30 Second Super Bowl Commercial Costs $3.8 Million

At nearly $4 million for a 30 second spot, advertising on the Super Bowl is a bargain.

Want to run an ad during tomorrow’s Super Bowl? Well, you probably should have asked earlier but, in any case, it’s going to cost you:

Last year Gildan Activewear Inc.,  a Montreal-based T-shirt manufacturer, spent about $1 million on advertising in the U.S. On Sunday, it will spend nearly four times that amount for just one spot on television’s biggest event—the Super Bowl.

Gildan is one of a handful of lesser-known marketers that every year roll the dice with huge bets on the big game in hopes that exposure to the huge audience—a record 111 million people last year—will raise their public profiles.

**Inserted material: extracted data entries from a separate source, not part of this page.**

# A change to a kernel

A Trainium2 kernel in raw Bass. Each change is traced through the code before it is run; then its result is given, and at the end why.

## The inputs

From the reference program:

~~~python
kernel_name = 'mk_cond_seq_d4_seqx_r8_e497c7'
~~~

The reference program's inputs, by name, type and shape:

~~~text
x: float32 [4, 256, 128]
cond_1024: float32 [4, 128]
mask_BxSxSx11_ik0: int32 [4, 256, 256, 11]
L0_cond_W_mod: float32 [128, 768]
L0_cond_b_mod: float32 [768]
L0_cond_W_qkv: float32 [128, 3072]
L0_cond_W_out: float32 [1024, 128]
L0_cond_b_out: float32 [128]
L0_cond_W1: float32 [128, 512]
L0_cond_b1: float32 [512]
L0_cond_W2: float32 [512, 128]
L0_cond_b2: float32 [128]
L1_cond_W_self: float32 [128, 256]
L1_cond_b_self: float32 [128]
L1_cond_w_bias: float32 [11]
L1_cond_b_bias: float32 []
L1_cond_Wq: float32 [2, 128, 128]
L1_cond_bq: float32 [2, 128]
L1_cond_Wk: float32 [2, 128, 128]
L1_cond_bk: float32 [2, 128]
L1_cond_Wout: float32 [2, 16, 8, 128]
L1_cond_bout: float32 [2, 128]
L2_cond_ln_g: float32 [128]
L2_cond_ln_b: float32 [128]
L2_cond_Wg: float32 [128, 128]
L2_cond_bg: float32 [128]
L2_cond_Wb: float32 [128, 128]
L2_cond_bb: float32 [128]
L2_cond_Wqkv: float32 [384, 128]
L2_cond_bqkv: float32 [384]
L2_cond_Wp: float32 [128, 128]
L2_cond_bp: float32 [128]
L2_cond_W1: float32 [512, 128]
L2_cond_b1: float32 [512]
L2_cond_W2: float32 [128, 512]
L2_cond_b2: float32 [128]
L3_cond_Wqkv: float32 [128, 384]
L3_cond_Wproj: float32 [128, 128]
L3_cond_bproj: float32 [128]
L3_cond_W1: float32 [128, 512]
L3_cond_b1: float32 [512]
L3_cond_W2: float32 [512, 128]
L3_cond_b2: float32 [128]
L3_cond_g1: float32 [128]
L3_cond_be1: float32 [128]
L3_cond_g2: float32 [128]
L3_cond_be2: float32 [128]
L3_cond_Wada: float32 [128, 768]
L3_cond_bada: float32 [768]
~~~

A spot on the broadcast isn’t cheap. This year, 30 seconds of ad time during the game, which is being broadcast by CBS Corp.’s CBS network, is selling for about $3.8 million, up from the $3.5 million the same time fetched last year, according to media buyers.

Considering that the ads get almost as much attention as the game the day after, that’s not a bad investment.

UPDATE (James Joyner): Atlantic business editor Derek Thompson argues that the price should be higher.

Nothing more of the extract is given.